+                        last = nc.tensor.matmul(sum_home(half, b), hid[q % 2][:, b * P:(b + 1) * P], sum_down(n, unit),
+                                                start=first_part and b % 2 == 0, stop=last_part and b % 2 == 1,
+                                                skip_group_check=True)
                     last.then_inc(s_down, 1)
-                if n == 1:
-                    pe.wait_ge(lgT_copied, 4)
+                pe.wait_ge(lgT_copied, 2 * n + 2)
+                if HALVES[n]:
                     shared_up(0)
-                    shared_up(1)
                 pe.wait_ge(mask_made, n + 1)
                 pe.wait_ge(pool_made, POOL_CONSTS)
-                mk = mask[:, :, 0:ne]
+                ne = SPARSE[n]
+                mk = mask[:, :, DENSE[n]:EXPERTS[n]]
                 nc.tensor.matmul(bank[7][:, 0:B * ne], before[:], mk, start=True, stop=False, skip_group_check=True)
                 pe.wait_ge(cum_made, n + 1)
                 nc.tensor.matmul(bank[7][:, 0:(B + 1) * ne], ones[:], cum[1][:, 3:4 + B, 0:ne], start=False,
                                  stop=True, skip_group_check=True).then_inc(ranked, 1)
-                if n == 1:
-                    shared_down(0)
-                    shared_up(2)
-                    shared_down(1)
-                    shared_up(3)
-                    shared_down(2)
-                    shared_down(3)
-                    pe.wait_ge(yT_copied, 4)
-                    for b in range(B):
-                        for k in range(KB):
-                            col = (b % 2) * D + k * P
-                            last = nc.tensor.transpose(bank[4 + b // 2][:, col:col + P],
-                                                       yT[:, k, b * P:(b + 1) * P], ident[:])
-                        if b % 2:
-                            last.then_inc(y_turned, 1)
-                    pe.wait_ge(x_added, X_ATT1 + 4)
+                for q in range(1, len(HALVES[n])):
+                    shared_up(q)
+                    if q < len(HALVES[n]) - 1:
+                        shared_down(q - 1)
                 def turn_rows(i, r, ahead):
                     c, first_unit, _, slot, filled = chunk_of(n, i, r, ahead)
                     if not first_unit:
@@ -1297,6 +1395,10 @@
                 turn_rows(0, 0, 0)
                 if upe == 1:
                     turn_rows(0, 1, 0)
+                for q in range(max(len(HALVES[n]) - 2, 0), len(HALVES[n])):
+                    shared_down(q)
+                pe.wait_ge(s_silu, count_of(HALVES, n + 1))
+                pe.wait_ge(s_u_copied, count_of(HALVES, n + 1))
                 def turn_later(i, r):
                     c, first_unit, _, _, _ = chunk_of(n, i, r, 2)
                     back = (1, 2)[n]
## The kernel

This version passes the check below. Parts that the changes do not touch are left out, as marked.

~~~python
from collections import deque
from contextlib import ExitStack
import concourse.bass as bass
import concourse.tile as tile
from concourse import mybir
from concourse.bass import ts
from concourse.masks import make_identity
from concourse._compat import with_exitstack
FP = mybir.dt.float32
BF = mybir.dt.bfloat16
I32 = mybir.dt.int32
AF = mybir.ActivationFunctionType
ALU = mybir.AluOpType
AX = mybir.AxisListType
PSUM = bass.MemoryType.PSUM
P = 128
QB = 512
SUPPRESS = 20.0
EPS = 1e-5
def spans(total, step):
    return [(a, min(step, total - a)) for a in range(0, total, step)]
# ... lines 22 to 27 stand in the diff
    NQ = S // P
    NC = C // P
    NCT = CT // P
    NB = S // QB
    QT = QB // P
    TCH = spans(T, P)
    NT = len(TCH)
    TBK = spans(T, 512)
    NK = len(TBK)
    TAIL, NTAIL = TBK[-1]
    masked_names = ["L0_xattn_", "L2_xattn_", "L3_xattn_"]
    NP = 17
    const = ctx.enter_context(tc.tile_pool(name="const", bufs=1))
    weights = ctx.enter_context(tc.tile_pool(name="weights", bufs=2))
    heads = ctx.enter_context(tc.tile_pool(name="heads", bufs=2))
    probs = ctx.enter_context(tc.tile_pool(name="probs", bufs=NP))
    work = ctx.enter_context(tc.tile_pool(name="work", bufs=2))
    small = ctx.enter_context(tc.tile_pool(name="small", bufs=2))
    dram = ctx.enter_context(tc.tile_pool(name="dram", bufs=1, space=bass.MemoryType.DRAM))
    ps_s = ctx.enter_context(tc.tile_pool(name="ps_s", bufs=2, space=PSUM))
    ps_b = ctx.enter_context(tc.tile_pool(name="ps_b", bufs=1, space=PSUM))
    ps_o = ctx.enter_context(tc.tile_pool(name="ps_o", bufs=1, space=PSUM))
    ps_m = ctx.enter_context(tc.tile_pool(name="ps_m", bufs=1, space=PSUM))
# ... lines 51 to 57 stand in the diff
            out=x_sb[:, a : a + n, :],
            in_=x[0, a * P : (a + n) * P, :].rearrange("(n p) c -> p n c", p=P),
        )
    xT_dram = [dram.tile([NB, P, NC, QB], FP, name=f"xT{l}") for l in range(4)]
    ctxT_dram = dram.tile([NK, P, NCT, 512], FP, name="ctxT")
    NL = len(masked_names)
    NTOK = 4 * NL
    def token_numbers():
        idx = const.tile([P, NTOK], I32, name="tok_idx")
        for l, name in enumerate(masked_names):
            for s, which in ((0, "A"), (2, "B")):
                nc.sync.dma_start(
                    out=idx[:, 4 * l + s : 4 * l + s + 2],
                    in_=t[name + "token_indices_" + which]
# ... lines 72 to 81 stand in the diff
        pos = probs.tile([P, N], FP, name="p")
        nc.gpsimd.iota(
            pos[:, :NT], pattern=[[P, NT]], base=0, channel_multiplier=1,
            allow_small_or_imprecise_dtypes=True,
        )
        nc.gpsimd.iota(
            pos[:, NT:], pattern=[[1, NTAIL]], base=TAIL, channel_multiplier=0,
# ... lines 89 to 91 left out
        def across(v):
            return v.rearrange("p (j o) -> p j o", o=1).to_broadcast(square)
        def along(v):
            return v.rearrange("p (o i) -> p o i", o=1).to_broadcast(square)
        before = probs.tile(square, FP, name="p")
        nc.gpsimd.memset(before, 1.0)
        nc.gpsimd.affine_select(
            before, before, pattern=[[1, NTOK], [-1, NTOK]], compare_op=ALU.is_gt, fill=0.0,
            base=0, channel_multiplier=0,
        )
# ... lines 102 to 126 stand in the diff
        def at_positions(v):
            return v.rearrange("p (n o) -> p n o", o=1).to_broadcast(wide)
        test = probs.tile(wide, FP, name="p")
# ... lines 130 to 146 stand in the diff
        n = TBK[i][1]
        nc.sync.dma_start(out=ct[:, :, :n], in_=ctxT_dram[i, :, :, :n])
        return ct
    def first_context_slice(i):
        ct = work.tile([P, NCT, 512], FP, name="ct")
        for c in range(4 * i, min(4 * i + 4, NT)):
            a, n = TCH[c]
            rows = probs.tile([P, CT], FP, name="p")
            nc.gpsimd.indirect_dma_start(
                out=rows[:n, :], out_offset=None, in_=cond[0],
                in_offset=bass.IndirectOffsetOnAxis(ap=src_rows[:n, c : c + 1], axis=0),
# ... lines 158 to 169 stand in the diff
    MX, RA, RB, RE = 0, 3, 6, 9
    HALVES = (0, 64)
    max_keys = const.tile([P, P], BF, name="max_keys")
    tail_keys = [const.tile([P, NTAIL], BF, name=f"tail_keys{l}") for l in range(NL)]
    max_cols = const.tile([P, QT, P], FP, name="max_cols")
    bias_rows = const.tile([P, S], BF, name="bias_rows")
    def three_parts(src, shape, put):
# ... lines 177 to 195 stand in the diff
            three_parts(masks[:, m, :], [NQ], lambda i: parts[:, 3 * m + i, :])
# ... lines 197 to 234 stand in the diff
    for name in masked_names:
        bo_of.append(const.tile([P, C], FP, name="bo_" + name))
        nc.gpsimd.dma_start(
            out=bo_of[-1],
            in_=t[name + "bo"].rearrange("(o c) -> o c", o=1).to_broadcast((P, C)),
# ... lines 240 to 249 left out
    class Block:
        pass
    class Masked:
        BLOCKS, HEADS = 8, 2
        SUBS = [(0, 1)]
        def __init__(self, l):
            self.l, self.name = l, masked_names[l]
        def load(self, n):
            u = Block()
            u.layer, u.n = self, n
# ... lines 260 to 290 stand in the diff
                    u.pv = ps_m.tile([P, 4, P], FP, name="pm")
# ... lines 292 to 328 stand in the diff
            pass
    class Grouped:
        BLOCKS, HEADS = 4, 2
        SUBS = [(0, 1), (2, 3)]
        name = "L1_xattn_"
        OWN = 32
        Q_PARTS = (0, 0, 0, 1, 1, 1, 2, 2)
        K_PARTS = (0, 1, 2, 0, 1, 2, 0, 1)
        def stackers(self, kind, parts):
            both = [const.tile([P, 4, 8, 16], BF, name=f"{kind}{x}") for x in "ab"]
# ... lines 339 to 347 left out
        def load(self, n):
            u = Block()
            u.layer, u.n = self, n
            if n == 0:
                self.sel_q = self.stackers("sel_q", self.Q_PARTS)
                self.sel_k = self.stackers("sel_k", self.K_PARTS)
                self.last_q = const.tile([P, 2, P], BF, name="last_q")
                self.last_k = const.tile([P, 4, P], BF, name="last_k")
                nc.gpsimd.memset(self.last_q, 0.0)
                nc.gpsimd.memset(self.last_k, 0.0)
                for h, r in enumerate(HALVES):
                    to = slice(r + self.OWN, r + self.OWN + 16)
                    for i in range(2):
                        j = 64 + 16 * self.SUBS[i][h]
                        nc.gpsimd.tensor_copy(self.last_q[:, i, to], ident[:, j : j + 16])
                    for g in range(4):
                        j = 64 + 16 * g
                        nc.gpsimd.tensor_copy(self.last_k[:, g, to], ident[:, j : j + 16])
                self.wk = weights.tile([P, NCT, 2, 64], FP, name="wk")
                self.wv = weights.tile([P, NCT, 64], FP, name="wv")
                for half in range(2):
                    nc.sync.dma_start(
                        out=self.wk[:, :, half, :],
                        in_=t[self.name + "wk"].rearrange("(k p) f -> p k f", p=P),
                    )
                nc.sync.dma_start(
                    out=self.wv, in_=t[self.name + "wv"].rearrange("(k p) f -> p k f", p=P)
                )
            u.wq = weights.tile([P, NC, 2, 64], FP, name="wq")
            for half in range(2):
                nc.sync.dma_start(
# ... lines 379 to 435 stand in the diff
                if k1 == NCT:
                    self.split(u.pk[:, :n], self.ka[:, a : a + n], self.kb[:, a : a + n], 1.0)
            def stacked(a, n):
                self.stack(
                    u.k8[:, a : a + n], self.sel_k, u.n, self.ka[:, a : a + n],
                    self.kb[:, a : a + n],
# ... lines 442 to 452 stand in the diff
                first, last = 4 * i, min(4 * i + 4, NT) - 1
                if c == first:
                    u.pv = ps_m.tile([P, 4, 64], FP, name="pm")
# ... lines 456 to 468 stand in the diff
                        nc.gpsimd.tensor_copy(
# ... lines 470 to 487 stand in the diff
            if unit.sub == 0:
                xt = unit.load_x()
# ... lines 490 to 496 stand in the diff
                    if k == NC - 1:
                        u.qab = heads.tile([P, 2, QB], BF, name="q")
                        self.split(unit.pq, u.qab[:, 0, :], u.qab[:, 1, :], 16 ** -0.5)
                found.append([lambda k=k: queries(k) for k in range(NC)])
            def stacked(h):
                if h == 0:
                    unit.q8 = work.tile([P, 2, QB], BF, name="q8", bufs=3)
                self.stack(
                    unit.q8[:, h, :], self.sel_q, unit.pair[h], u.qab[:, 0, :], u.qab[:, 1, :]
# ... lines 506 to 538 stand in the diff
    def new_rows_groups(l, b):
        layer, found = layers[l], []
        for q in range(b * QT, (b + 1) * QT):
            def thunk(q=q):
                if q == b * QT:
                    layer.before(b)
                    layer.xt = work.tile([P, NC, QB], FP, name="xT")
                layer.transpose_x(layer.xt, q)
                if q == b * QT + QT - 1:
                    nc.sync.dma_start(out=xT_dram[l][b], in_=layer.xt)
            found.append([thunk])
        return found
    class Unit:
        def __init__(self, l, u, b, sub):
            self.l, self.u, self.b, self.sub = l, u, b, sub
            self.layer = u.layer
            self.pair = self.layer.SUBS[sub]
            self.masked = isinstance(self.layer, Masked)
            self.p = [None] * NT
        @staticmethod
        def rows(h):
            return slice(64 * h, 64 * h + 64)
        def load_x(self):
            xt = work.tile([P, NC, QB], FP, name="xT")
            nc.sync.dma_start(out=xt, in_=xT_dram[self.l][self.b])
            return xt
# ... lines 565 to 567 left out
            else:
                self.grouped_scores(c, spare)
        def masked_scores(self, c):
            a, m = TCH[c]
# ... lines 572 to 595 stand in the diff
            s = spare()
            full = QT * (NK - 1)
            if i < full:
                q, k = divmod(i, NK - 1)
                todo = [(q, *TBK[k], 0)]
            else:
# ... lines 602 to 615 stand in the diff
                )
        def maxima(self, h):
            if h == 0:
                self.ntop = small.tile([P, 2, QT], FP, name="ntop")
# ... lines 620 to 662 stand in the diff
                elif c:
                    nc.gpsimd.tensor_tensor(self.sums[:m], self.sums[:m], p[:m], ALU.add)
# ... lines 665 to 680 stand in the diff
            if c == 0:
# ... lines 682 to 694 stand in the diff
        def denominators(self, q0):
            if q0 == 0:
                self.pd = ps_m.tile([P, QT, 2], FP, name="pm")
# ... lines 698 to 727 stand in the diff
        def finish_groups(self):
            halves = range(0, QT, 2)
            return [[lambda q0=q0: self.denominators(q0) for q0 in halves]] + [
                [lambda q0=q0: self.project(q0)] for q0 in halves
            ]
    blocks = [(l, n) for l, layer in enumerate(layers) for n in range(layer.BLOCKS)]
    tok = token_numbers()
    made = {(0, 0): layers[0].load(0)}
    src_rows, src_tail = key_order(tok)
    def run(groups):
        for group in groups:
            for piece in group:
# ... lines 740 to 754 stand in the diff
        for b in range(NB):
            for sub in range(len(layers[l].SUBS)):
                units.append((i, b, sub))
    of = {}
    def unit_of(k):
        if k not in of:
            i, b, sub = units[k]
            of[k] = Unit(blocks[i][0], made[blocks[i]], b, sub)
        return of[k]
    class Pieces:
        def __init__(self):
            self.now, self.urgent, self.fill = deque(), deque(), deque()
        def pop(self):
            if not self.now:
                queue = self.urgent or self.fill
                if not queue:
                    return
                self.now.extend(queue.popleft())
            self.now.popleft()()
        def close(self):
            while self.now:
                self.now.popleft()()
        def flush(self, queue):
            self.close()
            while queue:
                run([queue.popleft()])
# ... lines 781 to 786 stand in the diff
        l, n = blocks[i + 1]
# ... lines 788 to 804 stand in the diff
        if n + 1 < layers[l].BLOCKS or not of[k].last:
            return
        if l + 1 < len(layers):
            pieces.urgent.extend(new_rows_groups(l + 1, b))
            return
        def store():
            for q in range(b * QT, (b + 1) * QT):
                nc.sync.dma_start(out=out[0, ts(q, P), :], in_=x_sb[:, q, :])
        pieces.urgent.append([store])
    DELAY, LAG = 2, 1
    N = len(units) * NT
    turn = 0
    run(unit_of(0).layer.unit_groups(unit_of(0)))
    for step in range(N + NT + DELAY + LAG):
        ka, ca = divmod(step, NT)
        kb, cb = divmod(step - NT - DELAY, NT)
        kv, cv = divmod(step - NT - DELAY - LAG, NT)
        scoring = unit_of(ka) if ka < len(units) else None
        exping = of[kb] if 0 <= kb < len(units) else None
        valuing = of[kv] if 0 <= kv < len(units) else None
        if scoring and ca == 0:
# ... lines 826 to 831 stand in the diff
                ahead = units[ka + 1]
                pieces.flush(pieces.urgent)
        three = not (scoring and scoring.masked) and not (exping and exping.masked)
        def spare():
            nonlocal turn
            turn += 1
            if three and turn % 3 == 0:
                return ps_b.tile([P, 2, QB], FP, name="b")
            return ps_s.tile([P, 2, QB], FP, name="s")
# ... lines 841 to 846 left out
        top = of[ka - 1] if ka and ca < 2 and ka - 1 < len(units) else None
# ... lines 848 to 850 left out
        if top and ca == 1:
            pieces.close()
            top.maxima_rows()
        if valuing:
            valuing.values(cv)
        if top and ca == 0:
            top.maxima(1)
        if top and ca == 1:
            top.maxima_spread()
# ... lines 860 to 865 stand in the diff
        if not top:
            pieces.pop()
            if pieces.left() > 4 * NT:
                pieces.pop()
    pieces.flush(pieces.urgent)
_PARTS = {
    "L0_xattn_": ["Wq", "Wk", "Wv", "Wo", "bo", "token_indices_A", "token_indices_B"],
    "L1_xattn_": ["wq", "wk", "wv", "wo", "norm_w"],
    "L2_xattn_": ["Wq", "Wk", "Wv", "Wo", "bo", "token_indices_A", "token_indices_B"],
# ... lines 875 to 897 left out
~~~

◆ TASK DETAILS:
Report back each line of the entries that holds the string "rearrange".

◆ SOLUTION TO THE EXERCISE:
            in_=x[0, a * P : (a + n) * P, :].rearrange("(n p) c -> p n c", p=P),
            return v.rearrange("p (j o) -> p j o", o=1).to_broadcast(square)
            return v.rearrange("p (o i) -> p o i", o=1).to_broadcast(square)
            return v.rearrange("p (n o) -> p n o", o=1).to_broadcast(wide)
            in_=t[name + "bo"].rearrange("(o c) -> o c", o=1).to_broadcast((P, C)),
                        in_=t[self.name + "wk"].rearrange("(k p) f -> p k f", p=P),
                    out=self.wv, in_=t[self.name + "wv"].rearrange("(k p) f -> p k f", p=P)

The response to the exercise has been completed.